Inflation will reach around 30% at the end of this year, but it will slow in the next years provided that security risks subside and monetary and fiscal policies are well coordinated
This year’s rise in inflation is rather moderate considering the challenges of the largest war in Europe since World War II and inflation reaching its highest levels over many years in many countries.
The NBU expects inflation to decline from the next year onward thanks to:
- a gradual setting up of logistics and production
- a slowdown in global inflation
- moderately tight monetary conditions
- prudent monetary policy of the government and refusal from monetary financing of the budget.
A decline in security risks, which is the main assumption of the NBU’s baseline forecast, will allow:
- improving inflation expectations
- lowering business risks
- reducing production costs and setting up logistics
- recovering the production capacity.
All of this will contribute to inflation declining below 21% next year and to below 10% in 2024.
A faster decrease in inflation will be restrained mainly by high energy prices, which will require to gradually bring utility tariffs to market levels.

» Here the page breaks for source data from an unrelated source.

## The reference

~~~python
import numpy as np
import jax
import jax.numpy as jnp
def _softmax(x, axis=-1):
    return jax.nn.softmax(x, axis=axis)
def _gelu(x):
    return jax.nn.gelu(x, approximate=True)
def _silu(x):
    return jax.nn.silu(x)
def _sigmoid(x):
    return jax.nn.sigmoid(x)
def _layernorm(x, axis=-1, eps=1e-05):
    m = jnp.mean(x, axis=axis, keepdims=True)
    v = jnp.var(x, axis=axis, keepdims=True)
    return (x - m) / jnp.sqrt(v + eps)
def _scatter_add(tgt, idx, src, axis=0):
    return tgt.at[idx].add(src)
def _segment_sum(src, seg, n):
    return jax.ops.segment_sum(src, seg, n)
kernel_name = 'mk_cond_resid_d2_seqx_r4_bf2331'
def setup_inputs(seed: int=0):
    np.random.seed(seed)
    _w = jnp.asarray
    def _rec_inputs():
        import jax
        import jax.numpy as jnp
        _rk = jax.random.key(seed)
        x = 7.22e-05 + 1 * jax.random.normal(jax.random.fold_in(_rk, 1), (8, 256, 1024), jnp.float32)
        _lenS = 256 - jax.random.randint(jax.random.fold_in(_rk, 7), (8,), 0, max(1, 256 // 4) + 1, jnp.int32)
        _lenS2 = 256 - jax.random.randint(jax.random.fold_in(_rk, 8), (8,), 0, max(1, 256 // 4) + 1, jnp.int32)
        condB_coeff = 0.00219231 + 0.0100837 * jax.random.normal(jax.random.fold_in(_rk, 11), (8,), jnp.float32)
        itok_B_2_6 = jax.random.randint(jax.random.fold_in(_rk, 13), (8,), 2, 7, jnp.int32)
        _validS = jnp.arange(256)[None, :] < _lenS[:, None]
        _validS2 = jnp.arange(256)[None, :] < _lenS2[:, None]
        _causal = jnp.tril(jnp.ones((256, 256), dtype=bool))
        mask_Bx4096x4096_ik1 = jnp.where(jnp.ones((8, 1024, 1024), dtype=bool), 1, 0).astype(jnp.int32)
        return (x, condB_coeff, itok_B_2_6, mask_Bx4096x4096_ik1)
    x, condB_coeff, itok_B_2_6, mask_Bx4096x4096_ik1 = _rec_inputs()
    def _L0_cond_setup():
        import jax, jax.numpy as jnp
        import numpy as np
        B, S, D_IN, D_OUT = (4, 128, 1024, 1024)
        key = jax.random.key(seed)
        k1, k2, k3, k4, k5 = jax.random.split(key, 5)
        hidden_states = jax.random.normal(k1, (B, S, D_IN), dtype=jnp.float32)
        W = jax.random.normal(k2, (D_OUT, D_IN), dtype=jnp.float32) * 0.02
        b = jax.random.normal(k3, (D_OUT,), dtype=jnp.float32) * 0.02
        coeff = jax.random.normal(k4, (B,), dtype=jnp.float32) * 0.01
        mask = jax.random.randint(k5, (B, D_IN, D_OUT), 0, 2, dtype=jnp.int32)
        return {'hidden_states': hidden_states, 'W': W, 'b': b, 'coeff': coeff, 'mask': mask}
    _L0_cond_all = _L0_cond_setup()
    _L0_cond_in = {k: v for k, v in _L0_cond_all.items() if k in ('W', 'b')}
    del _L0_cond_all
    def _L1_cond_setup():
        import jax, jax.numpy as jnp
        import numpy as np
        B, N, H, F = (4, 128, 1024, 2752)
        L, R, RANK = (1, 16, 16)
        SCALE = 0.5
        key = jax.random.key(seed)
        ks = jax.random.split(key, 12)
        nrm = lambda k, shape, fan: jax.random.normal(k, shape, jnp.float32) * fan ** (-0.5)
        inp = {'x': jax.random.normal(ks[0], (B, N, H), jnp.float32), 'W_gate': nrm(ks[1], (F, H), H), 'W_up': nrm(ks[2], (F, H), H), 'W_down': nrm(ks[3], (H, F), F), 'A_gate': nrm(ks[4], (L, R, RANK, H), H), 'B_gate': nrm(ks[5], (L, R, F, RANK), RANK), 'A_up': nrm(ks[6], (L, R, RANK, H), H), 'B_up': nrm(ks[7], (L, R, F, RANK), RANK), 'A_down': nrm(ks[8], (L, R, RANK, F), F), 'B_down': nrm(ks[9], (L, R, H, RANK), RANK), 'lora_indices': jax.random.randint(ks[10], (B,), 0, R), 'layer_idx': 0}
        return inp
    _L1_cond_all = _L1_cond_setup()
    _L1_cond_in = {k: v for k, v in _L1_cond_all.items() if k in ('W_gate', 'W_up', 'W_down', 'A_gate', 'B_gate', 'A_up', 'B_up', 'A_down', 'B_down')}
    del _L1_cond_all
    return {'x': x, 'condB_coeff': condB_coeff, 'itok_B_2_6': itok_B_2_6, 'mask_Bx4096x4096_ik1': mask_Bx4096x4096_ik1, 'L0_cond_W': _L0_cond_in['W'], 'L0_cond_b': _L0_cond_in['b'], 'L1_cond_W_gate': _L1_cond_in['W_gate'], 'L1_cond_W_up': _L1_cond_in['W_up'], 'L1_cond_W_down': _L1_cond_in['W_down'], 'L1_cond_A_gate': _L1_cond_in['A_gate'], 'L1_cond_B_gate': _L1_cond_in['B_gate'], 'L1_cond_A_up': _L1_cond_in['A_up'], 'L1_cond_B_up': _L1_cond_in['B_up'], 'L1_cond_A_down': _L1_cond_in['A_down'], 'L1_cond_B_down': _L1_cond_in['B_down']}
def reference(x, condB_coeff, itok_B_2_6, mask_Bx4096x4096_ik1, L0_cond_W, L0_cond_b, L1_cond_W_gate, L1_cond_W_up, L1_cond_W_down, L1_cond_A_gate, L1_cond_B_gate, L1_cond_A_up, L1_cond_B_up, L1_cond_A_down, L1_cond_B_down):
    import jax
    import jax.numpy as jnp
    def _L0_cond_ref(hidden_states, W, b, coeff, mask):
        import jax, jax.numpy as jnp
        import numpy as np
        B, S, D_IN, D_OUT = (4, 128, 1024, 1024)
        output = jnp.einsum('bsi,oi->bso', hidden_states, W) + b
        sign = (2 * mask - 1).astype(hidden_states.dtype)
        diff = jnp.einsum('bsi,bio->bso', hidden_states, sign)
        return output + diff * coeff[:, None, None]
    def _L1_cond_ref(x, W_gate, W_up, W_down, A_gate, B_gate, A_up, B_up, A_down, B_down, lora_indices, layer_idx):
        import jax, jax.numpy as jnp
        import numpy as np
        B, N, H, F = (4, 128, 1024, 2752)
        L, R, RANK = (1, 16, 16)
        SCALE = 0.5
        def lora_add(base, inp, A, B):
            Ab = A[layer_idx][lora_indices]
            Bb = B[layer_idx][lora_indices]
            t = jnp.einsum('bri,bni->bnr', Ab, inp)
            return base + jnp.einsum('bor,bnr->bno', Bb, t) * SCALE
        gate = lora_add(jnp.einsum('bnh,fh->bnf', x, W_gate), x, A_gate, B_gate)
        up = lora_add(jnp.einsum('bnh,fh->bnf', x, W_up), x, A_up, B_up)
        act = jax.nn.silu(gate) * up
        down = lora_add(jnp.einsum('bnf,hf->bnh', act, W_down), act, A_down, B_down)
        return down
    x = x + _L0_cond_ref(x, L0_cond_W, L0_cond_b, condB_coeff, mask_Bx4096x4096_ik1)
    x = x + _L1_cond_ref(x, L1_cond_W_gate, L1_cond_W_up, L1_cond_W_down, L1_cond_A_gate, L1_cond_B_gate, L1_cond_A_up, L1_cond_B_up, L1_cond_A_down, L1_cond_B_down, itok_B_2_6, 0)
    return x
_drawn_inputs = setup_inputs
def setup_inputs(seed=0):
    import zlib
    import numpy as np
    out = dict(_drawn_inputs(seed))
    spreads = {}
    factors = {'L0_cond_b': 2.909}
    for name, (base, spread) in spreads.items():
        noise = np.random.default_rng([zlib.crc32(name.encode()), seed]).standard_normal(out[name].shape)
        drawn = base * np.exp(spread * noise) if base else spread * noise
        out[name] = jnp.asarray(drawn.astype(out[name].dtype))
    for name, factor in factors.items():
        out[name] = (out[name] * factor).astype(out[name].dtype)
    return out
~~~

After a deep fall at the start of the war, economic activity is gradually reviving
This is supported by further liberation of Ukrainian territories from russian occupants, businesses adapting to new conditions, and the launch of the “grain corridor”.
On the other hand, economic recovery is restrained by logistical problems, destruction of production facilities, a decrease in real household income, and weaker performance of agriculture.
As a result, GDP will fall by around 32% this year.
In 2023–2024, the economy will recover gradually at a pace of 4%–5%
A decline in security risks from the middle of 2023 assumed by the forecast will be the key factor in the future economic recovery. Moreover, large budget support will boost consumer demand and investment in the reconstruction of the country.
Significant losses of labor force and production capacity, high global energy prices, and large import needs in the period of post-war reconstruction will be a drag on economic recovery.
The current account of the balance of payments will move back into deficit in the coming years
On the one hand, international financial assistance in 2023–2024 is expected to be large. The improvement in security assumed in the forecast will favor further growth in exports, and remittances from labor migrants will not be lower than before the war.
On the other hand, the reconstruction of the country will require large volumes of imports. Moreover, migration will remain strong as security risks persist.
Cooperation with international partners remains an important factor for reviving the economy and post-war recovery.
Support by our official partners remains a critically important source for replenishing the budget. It will also enable the NBU to maintain its international reserves at a sufficient level, keep expectations under control, and to safeguard financial stability.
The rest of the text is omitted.